Public policies are a unifying element in a democracy marred by mistrust. President Mattarella places his trust in the citizens.
Sergio Mattarella was elected Italy’s president of the republic on 31 January 2015. Although the first 100 days of the honeymoon period are not yet behind him, we can assess the initial distinctive features to emerge from the seven-year term that has just begun.
Since Mattarella is Italy’s president, and not the head of government (that is the prime minister’s role), considerations mostly concern the discursive and communicative – as opposed to functional – dimension of this position within the Italian democracy. Clearly, the president of the republic performs a major institutional role as a constitutional watchdog, along with the many relevant related functions.
However, we have had little information to go on regarding these aspects since Mattarella’s election. Nor has he been called upon so far to handle any complex institutional or political crises, thanks to his predecessor. So all assessments must be based on what he has done and said while performing his institutional role on the public stage, a role that is by no means secondary since it has the power to shape the democratic discourse. On this count, a few novel elements are worth highlighting.
The most apparent and noted of which is Mattarella’s personal style, which nevertheless takes on institutional significance. Everyone has seen the new president driving around Rome in his small Fiat Panda, travelling by train, taking the tram and heading home for the weekend on commercials flights.
No one would call former President of the Republic Giorgio Napolitano anything but sober in his demeanour, but Mattarella gives the impression that his choices contain a direct political meaning as they express personal attitudes recognised by all those who know him well. The real significance here is that the president presides over a republic of citizens and does not belong to another world. His status and his role make him no different from anyone else, inasmuch as that is possible, though he does not follow the latest fashion among professional politicians of going tie-less in public (as proven by a recent ban on ties) as a way of indicating that they are ‘of the people’. This president seems worlds apart from that kind of rhetoric.
These attitudes are in keeping with the new public discourse that Mattarella introduced the moment he took office. In my opinion, the novelty lies in considering three closely related elements of this discourse: the recipients of the president’s message, the message and its content.

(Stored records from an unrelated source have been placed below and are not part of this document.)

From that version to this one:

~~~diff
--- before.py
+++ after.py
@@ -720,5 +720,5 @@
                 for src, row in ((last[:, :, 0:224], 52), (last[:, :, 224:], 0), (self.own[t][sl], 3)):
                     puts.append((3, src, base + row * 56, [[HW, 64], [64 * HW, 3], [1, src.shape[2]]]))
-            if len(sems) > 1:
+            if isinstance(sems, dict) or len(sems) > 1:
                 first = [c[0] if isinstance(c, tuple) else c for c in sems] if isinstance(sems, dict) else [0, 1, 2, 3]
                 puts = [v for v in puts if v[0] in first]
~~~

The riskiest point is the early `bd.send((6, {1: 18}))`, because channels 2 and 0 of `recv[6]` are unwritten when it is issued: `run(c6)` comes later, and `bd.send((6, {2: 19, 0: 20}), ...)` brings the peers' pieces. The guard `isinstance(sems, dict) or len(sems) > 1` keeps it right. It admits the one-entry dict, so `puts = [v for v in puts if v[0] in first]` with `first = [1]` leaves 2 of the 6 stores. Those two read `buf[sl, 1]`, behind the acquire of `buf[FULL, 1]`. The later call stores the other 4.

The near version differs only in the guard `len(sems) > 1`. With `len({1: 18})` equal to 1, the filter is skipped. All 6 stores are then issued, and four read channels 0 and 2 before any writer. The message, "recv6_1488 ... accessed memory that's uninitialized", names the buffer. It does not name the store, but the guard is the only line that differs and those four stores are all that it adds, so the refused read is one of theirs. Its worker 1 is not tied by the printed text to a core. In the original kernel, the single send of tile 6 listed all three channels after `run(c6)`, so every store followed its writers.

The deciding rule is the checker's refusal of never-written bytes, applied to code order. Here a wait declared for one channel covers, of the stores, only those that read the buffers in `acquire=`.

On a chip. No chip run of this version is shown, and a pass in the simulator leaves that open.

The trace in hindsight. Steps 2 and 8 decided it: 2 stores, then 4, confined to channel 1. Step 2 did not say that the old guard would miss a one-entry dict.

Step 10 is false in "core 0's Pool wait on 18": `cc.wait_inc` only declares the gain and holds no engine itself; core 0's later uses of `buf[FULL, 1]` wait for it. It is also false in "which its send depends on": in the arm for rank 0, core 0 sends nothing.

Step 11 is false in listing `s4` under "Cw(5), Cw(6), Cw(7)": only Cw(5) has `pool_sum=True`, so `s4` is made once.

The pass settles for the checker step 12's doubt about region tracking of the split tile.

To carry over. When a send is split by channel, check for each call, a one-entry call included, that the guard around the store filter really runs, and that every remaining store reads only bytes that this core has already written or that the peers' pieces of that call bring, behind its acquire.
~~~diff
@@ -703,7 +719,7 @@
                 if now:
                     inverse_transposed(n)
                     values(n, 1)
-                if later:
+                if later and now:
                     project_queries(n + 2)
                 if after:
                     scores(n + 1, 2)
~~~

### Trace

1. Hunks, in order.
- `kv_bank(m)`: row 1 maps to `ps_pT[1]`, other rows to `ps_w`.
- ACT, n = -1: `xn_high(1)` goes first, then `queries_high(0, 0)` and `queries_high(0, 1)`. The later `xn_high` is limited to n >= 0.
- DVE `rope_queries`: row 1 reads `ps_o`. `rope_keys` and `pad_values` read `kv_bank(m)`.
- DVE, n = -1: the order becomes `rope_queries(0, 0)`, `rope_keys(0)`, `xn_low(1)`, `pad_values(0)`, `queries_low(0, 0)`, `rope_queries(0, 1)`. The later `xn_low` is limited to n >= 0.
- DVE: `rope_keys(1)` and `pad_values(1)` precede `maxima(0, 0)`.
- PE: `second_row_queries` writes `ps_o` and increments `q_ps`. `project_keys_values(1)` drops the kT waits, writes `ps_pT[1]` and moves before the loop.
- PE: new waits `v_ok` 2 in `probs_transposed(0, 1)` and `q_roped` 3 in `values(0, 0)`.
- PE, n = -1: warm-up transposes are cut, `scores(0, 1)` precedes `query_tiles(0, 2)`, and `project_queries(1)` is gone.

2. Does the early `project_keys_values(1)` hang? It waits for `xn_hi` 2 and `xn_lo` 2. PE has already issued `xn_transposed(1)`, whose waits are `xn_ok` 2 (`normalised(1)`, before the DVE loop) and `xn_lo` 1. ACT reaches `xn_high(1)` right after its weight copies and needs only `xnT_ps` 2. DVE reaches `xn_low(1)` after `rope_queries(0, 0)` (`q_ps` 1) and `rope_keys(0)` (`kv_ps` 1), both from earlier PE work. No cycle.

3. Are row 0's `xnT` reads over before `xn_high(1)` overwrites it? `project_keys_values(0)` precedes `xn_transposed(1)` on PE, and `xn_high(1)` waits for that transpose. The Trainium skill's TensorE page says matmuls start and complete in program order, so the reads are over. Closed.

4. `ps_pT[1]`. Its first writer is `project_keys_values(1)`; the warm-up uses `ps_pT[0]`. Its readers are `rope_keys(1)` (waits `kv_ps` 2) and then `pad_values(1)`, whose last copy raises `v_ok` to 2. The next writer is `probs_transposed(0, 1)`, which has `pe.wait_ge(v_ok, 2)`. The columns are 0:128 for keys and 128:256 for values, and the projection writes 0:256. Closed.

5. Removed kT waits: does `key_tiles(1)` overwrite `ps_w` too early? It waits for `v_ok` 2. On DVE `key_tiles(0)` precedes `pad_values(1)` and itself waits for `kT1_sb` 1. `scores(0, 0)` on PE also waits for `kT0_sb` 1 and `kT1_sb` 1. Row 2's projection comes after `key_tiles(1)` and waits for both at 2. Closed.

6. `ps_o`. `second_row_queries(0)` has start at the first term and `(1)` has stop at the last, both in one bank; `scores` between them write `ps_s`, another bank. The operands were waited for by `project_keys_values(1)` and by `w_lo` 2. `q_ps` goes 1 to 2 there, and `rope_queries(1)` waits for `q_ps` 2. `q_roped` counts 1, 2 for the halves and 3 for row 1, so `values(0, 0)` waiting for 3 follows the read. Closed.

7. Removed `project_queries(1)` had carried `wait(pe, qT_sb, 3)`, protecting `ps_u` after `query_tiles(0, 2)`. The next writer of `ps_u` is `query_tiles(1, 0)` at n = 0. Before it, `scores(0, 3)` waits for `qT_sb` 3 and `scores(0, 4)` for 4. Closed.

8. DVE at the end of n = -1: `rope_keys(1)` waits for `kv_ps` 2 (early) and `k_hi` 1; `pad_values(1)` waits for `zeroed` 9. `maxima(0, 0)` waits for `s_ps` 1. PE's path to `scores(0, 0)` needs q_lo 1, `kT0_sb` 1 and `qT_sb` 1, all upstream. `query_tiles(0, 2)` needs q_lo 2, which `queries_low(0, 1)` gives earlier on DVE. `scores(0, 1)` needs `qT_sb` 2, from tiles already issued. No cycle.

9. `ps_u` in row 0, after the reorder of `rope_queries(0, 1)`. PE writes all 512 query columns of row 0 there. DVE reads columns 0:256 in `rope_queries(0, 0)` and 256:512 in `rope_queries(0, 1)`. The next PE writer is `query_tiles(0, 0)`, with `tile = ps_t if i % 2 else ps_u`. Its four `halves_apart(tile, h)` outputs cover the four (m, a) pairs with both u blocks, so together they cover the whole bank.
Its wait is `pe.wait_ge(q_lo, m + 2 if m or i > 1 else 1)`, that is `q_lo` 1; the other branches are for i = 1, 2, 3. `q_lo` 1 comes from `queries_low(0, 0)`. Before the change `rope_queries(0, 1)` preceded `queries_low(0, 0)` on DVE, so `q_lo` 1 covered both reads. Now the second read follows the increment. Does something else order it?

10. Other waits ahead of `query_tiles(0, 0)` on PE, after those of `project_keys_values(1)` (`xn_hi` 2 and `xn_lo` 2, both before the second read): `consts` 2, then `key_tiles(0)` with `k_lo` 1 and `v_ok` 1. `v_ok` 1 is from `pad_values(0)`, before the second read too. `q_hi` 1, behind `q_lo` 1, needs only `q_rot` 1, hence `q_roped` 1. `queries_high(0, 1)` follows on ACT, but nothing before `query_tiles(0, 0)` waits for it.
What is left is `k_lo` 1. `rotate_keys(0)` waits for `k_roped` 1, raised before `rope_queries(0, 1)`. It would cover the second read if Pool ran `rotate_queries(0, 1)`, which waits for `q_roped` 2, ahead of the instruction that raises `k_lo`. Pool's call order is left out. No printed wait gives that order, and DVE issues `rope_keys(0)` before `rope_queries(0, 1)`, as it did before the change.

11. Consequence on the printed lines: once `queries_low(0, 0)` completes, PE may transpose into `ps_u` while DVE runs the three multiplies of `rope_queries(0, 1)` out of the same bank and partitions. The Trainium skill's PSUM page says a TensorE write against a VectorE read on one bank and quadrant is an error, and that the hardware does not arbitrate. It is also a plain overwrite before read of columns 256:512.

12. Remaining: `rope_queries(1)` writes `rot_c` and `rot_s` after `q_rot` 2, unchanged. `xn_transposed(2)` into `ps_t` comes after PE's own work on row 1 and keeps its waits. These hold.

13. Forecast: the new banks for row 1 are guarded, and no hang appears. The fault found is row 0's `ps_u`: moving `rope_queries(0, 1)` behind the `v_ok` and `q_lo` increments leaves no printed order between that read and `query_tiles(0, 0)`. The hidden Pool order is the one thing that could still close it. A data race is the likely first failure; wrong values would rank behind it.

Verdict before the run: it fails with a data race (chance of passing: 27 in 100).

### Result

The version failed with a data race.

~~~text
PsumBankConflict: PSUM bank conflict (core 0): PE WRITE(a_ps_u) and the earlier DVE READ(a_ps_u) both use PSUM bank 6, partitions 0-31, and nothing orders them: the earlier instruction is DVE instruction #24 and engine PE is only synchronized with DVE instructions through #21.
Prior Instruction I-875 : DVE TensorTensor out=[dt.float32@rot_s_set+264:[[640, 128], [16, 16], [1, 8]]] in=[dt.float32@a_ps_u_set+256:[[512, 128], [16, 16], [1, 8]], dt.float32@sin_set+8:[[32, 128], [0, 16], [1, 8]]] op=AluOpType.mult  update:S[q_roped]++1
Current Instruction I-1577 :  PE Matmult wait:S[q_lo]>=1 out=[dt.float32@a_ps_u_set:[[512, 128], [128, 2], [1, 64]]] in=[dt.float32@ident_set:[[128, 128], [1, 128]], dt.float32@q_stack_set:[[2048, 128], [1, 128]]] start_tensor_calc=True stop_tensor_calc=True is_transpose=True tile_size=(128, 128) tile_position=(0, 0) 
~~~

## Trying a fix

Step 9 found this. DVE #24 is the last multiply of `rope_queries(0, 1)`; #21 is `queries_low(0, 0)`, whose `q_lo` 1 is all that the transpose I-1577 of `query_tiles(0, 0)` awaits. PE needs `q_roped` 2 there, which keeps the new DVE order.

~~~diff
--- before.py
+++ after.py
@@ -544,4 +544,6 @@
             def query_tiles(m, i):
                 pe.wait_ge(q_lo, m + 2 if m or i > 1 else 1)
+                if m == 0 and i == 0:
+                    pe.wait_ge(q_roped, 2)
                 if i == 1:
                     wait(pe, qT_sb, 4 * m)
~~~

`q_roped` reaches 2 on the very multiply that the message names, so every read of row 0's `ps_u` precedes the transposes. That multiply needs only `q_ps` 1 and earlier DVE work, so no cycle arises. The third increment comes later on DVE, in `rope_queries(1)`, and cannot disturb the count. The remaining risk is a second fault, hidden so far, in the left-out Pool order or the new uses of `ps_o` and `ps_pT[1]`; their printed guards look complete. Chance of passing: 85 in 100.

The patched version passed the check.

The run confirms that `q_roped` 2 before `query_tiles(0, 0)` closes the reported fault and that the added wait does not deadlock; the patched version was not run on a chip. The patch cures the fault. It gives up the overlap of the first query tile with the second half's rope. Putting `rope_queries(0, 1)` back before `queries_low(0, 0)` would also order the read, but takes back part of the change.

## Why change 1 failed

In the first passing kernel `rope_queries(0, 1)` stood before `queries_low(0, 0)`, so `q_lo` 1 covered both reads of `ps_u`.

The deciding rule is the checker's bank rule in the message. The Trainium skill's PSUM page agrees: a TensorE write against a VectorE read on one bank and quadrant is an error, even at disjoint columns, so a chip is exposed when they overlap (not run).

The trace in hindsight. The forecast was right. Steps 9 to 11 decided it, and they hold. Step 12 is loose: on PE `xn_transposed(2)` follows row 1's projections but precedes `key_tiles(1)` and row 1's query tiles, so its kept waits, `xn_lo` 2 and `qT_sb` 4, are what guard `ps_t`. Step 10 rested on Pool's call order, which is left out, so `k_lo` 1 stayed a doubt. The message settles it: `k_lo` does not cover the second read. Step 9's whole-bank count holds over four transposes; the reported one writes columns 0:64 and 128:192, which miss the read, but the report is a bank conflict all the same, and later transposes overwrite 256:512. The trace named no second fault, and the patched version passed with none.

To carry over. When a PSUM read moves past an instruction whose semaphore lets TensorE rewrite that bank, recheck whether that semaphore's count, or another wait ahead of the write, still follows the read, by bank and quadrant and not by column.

The president, quite clearly, has decided to address citizens, rather than politicians or institutions, as the favoured recipients of his message. It would be unfair – and wrong – to suggest that Mattarella’s predecessors did not have average Italians at heart, but they primarily addressed institutional and political figures. This president, however, is addressing Italians at large, not only to comfort them in these trying times but to recognise their efforts and spurring them on to persevere. Mattarella does not see them as spectators but rather as active participants in the construction of new reasons to remain united in an Italy that needs to believe in a shared destiny. It is an attempt to break the vicious circle of mistrust that separates society from political systems the world over, beginning with a huge investment of trust in the Italian people.
The message is clearly focused on the notion that the Constitution is not a relic. It has to be empowered and must be assessed by the way in which it applies to everyday democracy, which is where it gains or loses its stripes. The spheres of politics and public administration must take heed that they will be judged according to this yardstick. Which is why Mattarella’s speeches to young magistrates have focused on the role of justice as a public service in an environment of constant conflict between justice and politics and questions of magistrates’ civil responsibility.
Also relevant is the new president’s acknowledgement that a response to the breakdown of political representation and of traditional intermediate bodies in recent years has come from independent and unexpected forms of activism organised directly by citizens to protect their rights, as well as shared values such as the environment, and gain support for the weaker sections of society.
Mattarella’s content seems to be consistent with his choices regarding the message and its recipients. Rather than speak of politics, he has been speaking about public policies: in education, health, welfare, immigration, employment, business, the environment, equal opportunities for women and the young, and European integration. These are emergency issues in our democracy that need to be addressed and, at the same time, where the opportunity lies to strengthen the bonds that are the foundation of our shared citizenship.
When he was elected, plenty of words were spent on Mattarella’s ties with one of Italy’s great cultural and political traditions, the Christian Democratic Party. While these ties cannot be denied, what seems less predictable and more interesting is Mattarella’s relationship with contemporary Italy, a country that has changed greatly with respect to its long-standing image and today faces challenges that require a new, realistic approach. The fact that the new president of the republic says so can be considered good news.
Public policies are a unifying element in a democracy marred by mistrust. President Mattarella places his trust in the citizens.